(Recorded data)
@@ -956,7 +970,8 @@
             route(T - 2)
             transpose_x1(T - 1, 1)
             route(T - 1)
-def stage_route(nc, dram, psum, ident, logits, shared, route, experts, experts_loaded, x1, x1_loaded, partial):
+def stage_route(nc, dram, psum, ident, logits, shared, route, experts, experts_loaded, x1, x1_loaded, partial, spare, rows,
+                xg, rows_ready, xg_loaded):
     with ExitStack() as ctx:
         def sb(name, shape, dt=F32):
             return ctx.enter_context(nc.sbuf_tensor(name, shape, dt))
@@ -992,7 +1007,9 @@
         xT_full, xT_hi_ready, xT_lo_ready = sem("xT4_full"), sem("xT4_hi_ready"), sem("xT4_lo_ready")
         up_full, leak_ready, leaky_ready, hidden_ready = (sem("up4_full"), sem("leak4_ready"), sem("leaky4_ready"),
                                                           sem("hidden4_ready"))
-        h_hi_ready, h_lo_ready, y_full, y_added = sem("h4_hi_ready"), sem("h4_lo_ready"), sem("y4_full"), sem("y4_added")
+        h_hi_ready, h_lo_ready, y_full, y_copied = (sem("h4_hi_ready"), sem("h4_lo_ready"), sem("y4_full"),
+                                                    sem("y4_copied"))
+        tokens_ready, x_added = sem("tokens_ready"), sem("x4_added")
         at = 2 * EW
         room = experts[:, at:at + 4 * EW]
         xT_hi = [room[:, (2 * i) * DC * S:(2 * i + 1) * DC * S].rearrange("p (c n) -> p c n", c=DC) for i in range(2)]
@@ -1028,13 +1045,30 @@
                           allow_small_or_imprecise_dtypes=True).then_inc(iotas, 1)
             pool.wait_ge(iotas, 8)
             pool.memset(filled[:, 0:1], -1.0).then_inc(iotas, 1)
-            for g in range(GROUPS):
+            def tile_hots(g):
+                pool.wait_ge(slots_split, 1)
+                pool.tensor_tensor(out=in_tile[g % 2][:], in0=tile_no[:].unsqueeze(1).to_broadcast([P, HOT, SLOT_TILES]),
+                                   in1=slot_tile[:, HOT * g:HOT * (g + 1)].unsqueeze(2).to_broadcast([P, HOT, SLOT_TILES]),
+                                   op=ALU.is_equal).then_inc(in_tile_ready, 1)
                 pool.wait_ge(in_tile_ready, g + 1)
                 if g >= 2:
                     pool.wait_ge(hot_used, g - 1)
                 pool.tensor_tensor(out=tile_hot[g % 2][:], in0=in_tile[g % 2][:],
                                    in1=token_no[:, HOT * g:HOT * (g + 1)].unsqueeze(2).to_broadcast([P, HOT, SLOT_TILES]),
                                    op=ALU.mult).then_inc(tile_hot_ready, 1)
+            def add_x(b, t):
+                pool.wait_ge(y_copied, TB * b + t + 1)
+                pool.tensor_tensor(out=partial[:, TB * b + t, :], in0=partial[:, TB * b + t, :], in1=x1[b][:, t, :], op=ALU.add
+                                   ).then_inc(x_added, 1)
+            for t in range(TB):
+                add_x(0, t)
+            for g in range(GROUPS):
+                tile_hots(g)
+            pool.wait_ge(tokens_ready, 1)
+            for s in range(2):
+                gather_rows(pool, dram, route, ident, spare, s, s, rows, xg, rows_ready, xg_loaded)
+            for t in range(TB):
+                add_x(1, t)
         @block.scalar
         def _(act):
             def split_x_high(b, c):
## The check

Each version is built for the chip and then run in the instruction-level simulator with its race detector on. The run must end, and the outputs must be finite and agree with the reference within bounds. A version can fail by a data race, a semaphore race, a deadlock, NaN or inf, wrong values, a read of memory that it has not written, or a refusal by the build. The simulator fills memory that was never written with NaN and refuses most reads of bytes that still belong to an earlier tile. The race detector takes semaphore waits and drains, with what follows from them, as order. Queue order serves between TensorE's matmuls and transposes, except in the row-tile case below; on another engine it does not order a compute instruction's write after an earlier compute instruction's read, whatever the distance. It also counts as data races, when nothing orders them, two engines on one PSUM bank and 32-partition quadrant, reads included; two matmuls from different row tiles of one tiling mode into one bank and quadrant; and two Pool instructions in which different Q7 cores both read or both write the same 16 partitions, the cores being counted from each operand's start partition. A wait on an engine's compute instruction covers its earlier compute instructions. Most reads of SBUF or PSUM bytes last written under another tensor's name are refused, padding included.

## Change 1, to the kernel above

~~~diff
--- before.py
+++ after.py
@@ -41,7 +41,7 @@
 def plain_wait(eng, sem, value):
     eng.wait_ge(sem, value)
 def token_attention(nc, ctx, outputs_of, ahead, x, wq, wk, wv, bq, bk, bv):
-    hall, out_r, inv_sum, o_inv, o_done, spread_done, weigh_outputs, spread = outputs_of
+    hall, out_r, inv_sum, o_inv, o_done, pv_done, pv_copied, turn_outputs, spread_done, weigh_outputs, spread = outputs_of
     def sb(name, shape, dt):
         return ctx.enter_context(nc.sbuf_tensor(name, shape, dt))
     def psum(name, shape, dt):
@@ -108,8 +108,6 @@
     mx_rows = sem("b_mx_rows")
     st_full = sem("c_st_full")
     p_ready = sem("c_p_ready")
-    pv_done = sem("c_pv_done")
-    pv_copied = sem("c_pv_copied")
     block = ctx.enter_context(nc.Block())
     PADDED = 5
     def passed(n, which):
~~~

TASK GOAL: Set all of the data down again exactly.

WRITTEN RESPONSE:
@@ -956,7 +970,8 @@
             route(T - 2)
             transpose_x1(T - 1, 1)
             route(T - 1)
-def stage_route(nc, dram, psum, ident, logits, shared, route, experts, experts_loaded, x1, x1_loaded, partial):
+def stage_route(nc, dram, psum, ident, logits, shared, route, experts, experts_loaded, x1, x1_loaded, partial, spare, rows,
+                xg, rows_ready, xg_loaded):
     with ExitStack() as ctx:
         def sb(name, shape, dt=F32):
             return ctx.enter_context(nc.sbuf_tensor(name, shape, dt))
@@ -992,7 +1007,9 @@
         xT_full, xT_hi_ready, xT_lo_ready = sem("xT4_full"), sem("xT4_hi_ready"), sem("xT4_lo_ready")
         up_full, leak_ready, leaky_ready, hidden_ready = (sem("up4_full"), sem("leak4_ready"), sem("leaky4_ready"),
                                                           sem("hidden4_ready"))
-        h_hi_ready, h_lo_ready, y_full, y_added = sem("h4_hi_ready"), sem("h4_lo_ready"), sem("y4_full"), sem("y4_added")
+        h_hi_ready, h_lo_ready, y_full, y_copied = (sem("h4_hi_ready"), sem("h4_lo_ready"), sem("y4_full"),
+                                                    sem("y4_copied"))
+        tokens_ready, x_added = sem("tokens_ready"), sem("x4_added")
         at = 2 * EW
         room = experts[:, at:at + 4 * EW]
         xT_hi = [room[:, (2 * i) * DC * S:(2 * i + 1) * DC * S].rearrange("p (c n) -> p c n", c=DC) for i in range(2)]
@@ -1028,13 +1045,30 @@
                           allow_small_or_imprecise_dtypes=True).then_inc(iotas, 1)
             pool.wait_ge(iotas, 8)
             pool.memset(filled[:, 0:1], -1.0).then_inc(iotas, 1)
-            for g in range(GROUPS):
+            def tile_hots(g):
+                pool.wait_ge(slots_split, 1)
+                pool.tensor_tensor(out=in_tile[g % 2][:], in0=tile_no[:].unsqueeze(1).to_broadcast([P, HOT, SLOT_TILES]),
+                                   in1=slot_tile[:, HOT * g:HOT * (g + 1)].unsqueeze(2).to_broadcast([P, HOT, SLOT_TILES]),
+                                   op=ALU.is_equal).then_inc(in_tile_ready, 1)
                 pool.wait_ge(in_tile_ready, g + 1)
                 if g >= 2:
                     pool.wait_ge(hot_used, g - 1)
                 pool.tensor_tensor(out=tile_hot[g % 2][:], in0=in_tile[g % 2][:],
                                    in1=token_no[:, HOT * g:HOT * (g + 1)].unsqueeze(2).to_broadcast([P, HOT, SLOT_TILES]),
                                    op=ALU.mult).then_inc(tile_hot_ready, 1)
+            def add_x(b, t):
+                pool.wait_ge(y_copied, TB * b + t + 1)
+                pool.tensor_tensor(out=partial[:, TB * b + t, :], in0=partial[:, TB * b + t, :], in1=x1[b][:, t, :], op=ALU.add
+                                   ).then_inc(x_added, 1)
+            for t in range(TB):
+                add_x(0, t)
+            for g in range(GROUPS):
+                tile_hots(g)
+            pool.wait_ge(tokens_ready, 1)
+            for s in range(2):
+                gather_rows(pool, dram, route, ident, spare, s, s, rows, xg, rows_ready, xg_loaded)
+            for t in range(TB):
+                add_x(1, t)
         @block.scalar
         def _(act):
             def split_x_high(b, c):
## The check

Each version is built for the chip and then run in the instruction-level simulator with its race detector on. The run must end, and the outputs must be finite and agree with the reference within bounds. A version can fail by a data race, a semaphore race, a deadlock, NaN or inf, wrong values, a read of memory that it has not written, or a refusal by the build. The simulator fills memory that was never written with NaN and refuses most reads of bytes that still belong to an earlier tile. The race detector takes semaphore waits and drains, with what follows from them, as order. Queue order serves between TensorE's matmuls and transposes, except in the row-tile case below; on another engine it does not order a compute instruction's write after an earlier compute instruction's read, whatever the distance. It also counts as data races, when nothing orders them, two engines on one PSUM bank and 32-partition quadrant, reads included; two matmuls from different row tiles of one tiling mode into one bank and quadrant; and two Pool instructions in which different Q7 cores both read or both write the same 16 partitions, the cores being counted from each operand's start partition. A wait on an engine's compute instruction covers its earlier compute instructions. Most reads of SBUF or PSUM bytes last written under another tensor's name are refused, padding included.

## Change 1, to the kernel above

~~~diff
--- before.py
+++ after.py
@@ -41,7 +41,7 @@
 def plain_wait(eng, sem, value):
     eng.wait_ge(sem, value)
 def token_attention(nc, ctx, outputs_of, ahead, x, wq, wk, wv, bq, bk, bv):
-    hall, out_r, inv_sum, o_inv, o_done, spread_done, weigh_outputs, spread = outputs_of
+    hall, out_r, inv_sum, o_inv, o_done, pv_done, pv_copied, turn_outputs, spread_done, weigh_outputs, spread = outputs_of
     def sb(name, shape, dt):
         return ctx.enter_context(nc.sbuf_tensor(name, shape, dt))
     def psum(name, shape, dt):
@@ -108,8 +108,6 @@
     mx_rows = sem("b_mx_rows")
     st_full = sem("c_st_full")
     p_ready = sem("c_p_ready")
-    pv_done = sem("c_pv_done")
-    pv_copied = sem("c_pv_copied")
     block = ctx.enter_context(nc.Block())
     PADDED = 5
     def passed(n, which):
~~~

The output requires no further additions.